--- INSTRUCTIONS FOR THE TASK ---
Each record that follows must be printed exactly as given.

Records from a collection:

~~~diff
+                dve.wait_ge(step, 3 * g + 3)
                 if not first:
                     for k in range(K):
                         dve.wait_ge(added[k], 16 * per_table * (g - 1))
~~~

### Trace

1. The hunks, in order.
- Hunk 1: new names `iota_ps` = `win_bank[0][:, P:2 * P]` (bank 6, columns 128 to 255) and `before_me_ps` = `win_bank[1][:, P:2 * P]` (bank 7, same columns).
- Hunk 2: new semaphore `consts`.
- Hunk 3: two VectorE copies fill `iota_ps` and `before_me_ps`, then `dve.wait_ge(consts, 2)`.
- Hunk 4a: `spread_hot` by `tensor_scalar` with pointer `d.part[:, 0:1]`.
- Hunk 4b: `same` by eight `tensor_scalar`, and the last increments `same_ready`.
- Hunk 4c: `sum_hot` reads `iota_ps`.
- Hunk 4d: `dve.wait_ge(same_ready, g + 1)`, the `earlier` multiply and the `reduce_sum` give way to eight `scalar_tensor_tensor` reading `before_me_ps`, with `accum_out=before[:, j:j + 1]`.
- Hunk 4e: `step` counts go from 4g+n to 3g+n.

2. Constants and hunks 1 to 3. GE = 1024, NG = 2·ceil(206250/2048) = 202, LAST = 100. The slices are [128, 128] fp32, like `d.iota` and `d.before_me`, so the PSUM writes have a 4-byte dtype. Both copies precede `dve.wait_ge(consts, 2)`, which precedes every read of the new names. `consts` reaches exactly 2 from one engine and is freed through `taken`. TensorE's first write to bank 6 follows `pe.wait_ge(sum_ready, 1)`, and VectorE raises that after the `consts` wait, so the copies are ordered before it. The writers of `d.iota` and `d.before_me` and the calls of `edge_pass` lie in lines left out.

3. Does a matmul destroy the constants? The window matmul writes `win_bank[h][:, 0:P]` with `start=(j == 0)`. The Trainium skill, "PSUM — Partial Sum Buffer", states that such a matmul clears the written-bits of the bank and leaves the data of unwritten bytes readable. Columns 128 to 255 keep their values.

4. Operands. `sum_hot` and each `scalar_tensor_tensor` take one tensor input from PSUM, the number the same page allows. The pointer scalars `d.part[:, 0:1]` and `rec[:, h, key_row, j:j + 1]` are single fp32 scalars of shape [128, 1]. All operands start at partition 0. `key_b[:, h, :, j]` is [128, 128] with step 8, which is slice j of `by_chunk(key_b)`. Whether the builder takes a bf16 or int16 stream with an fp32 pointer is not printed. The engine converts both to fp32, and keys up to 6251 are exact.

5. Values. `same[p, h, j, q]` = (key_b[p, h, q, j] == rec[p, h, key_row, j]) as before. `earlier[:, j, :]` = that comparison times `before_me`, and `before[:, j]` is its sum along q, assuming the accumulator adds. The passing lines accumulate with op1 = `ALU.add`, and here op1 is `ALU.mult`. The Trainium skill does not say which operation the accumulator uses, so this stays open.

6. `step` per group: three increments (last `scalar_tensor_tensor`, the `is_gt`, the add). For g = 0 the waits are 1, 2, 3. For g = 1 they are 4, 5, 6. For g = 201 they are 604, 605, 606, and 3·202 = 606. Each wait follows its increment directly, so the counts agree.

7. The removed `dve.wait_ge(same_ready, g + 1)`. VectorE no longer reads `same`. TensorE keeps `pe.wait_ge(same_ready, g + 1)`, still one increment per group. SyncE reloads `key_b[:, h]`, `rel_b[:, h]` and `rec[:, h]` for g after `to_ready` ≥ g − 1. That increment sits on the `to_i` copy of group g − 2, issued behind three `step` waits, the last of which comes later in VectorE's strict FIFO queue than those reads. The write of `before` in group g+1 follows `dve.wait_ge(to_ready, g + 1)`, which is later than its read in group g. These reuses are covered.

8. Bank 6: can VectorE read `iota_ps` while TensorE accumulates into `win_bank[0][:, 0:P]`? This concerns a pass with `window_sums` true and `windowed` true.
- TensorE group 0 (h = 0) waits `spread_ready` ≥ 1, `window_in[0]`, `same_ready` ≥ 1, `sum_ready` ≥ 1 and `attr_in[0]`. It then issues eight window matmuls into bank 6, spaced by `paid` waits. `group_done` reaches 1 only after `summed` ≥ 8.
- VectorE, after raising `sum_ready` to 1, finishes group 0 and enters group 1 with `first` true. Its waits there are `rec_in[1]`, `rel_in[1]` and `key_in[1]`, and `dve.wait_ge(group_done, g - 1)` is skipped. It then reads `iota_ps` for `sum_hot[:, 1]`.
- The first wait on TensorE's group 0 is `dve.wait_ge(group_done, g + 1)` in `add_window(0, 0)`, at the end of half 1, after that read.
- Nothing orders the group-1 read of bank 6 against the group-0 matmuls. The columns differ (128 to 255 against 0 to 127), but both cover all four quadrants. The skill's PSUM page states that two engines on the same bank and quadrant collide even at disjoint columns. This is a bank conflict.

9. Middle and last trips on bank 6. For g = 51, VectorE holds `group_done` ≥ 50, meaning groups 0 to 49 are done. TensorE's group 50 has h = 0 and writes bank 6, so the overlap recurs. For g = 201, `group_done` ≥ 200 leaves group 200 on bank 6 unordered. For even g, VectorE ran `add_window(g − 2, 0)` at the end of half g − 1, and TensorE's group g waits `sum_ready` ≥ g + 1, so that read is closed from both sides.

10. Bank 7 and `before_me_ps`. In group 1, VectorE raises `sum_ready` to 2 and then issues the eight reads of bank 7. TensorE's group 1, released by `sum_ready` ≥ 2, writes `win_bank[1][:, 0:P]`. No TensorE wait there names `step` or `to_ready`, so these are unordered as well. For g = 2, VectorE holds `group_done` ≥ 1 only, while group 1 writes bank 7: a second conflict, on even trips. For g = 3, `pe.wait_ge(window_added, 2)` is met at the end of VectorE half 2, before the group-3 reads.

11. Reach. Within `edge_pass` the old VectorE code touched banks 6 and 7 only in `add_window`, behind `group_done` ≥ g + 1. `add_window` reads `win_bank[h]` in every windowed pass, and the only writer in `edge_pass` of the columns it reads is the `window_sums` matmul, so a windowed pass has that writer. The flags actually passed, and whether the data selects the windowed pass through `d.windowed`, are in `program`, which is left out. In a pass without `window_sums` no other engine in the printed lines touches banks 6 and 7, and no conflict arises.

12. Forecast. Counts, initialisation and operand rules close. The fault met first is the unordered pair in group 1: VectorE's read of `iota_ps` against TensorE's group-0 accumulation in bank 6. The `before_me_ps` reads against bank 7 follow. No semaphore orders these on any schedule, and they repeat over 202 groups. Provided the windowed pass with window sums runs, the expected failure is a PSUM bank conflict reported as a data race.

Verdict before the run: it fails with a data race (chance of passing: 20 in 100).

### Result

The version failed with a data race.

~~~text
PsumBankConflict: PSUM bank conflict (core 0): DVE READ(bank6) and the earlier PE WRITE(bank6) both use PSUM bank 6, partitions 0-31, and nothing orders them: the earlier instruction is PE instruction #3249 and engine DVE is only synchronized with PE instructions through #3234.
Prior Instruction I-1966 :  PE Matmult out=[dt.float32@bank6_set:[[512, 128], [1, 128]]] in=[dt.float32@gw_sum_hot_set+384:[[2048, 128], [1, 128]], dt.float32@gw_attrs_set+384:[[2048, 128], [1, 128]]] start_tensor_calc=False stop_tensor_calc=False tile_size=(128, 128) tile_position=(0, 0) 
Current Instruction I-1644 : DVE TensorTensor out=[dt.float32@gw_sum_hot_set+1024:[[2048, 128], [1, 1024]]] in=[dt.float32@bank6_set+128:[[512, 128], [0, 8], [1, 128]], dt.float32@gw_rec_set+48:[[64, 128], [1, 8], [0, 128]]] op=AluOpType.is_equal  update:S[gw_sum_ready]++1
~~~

--- RESPONSE TO THE TASK ---
~~~diff
+                dve.wait_ge(step, 3 * g + 3)
                 if not first:
                     for k in range(K):
                         dve.wait_ge(added[k], 16 * per_table * (g - 1))
~~~

### Trace

1. The hunks, in order.
- Hunk 1: new names `iota_ps` = `win_bank[0][:, P:2 * P]` (bank 6, columns 128 to 255) and `before_me_ps` = `win_bank[1][:, P:2 * P]` (bank 7, same columns).
- Hunk 2: new semaphore `consts`.
- Hunk 3: two VectorE copies fill `iota_ps` and `before_me_ps`, then `dve.wait_ge(consts, 2)`.
- Hunk 4a: `spread_hot` by `tensor_scalar` with pointer `d.part[:, 0:1]`.
- Hunk 4b: `same` by eight `tensor_scalar`, and the last increments `same_ready`.
- Hunk 4c: `sum_hot` reads `iota_ps`.
- Hunk 4d: `dve.wait_ge(same_ready, g + 1)`, the `earlier` multiply and the `reduce_sum` give way to eight `scalar_tensor_tensor` reading `before_me_ps`, with `accum_out=before[:, j:j + 1]`.
- Hunk 4e: `step` counts go from 4g+n to 3g+n.

2. Constants and hunks 1 to 3. GE = 1024, NG = 2·ceil(206250/2048) = 202, LAST = 100. The slices are [128, 128] fp32, like `d.iota` and `d.before_me`, so the PSUM writes have a 4-byte dtype. Both copies precede `dve.wait_ge(consts, 2)`, which precedes every read of the new names. `consts` reaches exactly 2 from one engine and is freed through `taken`. TensorE's first write to bank 6 follows `pe.wait_ge(sum_ready, 1)`, and VectorE raises that after the `consts` wait, so the copies are ordered before it. The writers of `d.iota` and `d.before_me` and the calls of `edge_pass` lie in lines left out.

3. Does a matmul destroy the constants? The window matmul writes `win_bank[h][:, 0:P]` with `start=(j == 0)`. The Trainium skill, "PSUM — Partial Sum Buffer", states that such a matmul clears the written-bits of the bank and leaves the data of unwritten bytes readable. Columns 128 to 255 keep their values.

4. Operands. `sum_hot` and each `scalar_tensor_tensor` take one tensor input from PSUM, the number the same page allows. The pointer scalars `d.part[:, 0:1]` and `rec[:, h, key_row, j:j + 1]` are single fp32 scalars of shape [128, 1]. All operands start at partition 0. `key_b[:, h, :, j]` is [128, 128] with step 8, which is slice j of `by_chunk(key_b)`. Whether the builder takes a bf16 or int16 stream with an fp32 pointer is not printed. The engine converts both to fp32, and keys up to 6251 are exact.

5. Values. `same[p, h, j, q]` = (key_b[p, h, q, j] == rec[p, h, key_row, j]) as before. `earlier[:, j, :]` = that comparison times `before_me`, and `before[:, j]` is its sum along q, assuming the accumulator adds. The passing lines accumulate with op1 = `ALU.add`, and here op1 is `ALU.mult`. The Trainium skill does not say which operation the accumulator uses, so this stays open.

6. `step` per group: three increments (last `scalar_tensor_tensor`, the `is_gt`, the add). For g = 0 the waits are 1, 2, 3. For g = 1 they are 4, 5, 6. For g = 201 they are 604, 605, 606, and 3·202 = 606. Each wait follows its increment directly, so the counts agree.

7. The removed `dve.wait_ge(same_ready, g + 1)`. VectorE no longer reads `same`. TensorE keeps `pe.wait_ge(same_ready, g + 1)`, still one increment per group. SyncE reloads `key_b[:, h]`, `rel_b[:, h]` and `rec[:, h]` for g after `to_ready` ≥ g − 1. That increment sits on the `to_i` copy of group g − 2, issued behind three `step` waits, the last of which comes later in VectorE's strict FIFO queue than those reads. The write of `before` in group g+1 follows `dve.wait_ge(to_ready, g + 1)`, which is later than its read in group g. These reuses are covered.

8. Bank 6: can VectorE read `iota_ps` while TensorE accumulates into `win_bank[0][:, 0:P]`? This concerns a pass with `window_sums` true and `windowed` true.
- TensorE group 0 (h = 0) waits `spread_ready` ≥ 1, `window_in[0]`, `same_ready` ≥ 1, `sum_ready` ≥ 1 and `attr_in[0]`. It then issues eight window matmuls into bank 6, spaced by `paid` waits. `group_done` reaches 1 only after `summed` ≥ 8.
- VectorE, after raising `sum_ready` to 1, finishes group 0 and enters group 1 with `first` true. Its waits there are `rec_in[1]`, `rel_in[1]` and `key_in[1]`, and `dve.wait_ge(group_done, g - 1)` is skipped. It then reads `iota_ps` for `sum_hot[:, 1]`.
- The first wait on TensorE's group 0 is `dve.wait_ge(group_done, g + 1)` in `add_window(0, 0)`, at the end of half 1, after that read.
- Nothing orders the group-1 read of bank 6 against the group-0 matmuls. The columns differ (128 to 255 against 0 to 127), but both cover all four quadrants. The skill's PSUM page states that two engines on the same bank and quadrant collide even at disjoint columns. This is a bank conflict.

9. Middle and last trips on bank 6. For g = 51, VectorE holds `group_done` ≥ 50, meaning groups 0 to 49 are done. TensorE's group 50 has h = 0 and writes bank 6, so the overlap recurs. For g = 201, `group_done` ≥ 200 leaves group 200 on bank 6 unordered. For even g, VectorE ran `add_window(g − 2, 0)` at the end of half g − 1, and TensorE's group g waits `sum_ready` ≥ g + 1, so that read is closed from both sides.

10. Bank 7 and `before_me_ps`. In group 1, VectorE raises `sum_ready` to 2 and then issues the eight reads of bank 7. TensorE's group 1, released by `sum_ready` ≥ 2, writes `win_bank[1][:, 0:P]`. No TensorE wait there names `step` or `to_ready`, so these are unordered as well. For g = 2, VectorE holds `group_done` ≥ 1 only, while group 1 writes bank 7: a second conflict, on even trips. For g = 3, `pe.wait_ge(window_added, 2)` is met at the end of VectorE half 2, before the group-3 reads.

11. Reach. Within `edge_pass` the old VectorE code touched banks 6 and 7 only in `add_window`, behind `group_done` ≥ g + 1. `add_window` reads `win_bank[h]` in every windowed pass, and the only writer in `edge_pass` of the columns it reads is the `window_sums` matmul, so a windowed pass has that writer. The flags actually passed, and whether the data selects the windowed pass through `d.windowed`, are in `program`, which is left out. In a pass without `window_sums` no other engine in the printed lines touches banks 6 and 7, and no conflict arises.

12. Forecast. Counts, initialisation and operand rules close. The fault met first is the unordered pair in group 1: VectorE's read of `iota_ps` against TensorE's group-0 accumulation in bank 6. The `before_me_ps` reads against bank 7 follow. No semaphore orders these on any schedule, and they repeat over 202 groups. Provided the windowed pass with window sums runs, the expected failure is a PSUM bank conflict reported as a data race.

Verdict before the run: it fails with a data race (chance of passing: 20 in 100).

### Result

The version failed with a data race.

~~~text
PsumBankConflict: PSUM bank conflict (core 0): DVE READ(bank6) and the earlier PE WRITE(bank6) both use PSUM bank 6, partitions 0-31, and nothing orders them: the earlier instruction is PE instruction #3249 and engine DVE is only synchronized with PE instructions through #3234.
Prior Instruction I-1966 :  PE Matmult out=[dt.float32@bank6_set:[[512, 128], [1, 128]]] in=[dt.float32@gw_sum_hot_set+384:[[2048, 128], [1, 128]], dt.float32@gw_attrs_set+384:[[2048, 128], [1, 128]]] start_tensor_calc=False stop_tensor_calc=False tile_size=(128, 128) tile_position=(0, 0) 
Current Instruction I-1644 : DVE TensorTensor out=[dt.float32@gw_sum_hot_set+1024:[[2048, 128], [1, 1024]]] in=[dt.float32@bank6_set+128:[[512, 128], [0, 8], [1, 128]], dt.float32@gw_rec_set+48:[[64, 128], [1, 8], [0, 128]]] op=AluOpType.is_equal  update:S[gw_sum_ready]++1
~~~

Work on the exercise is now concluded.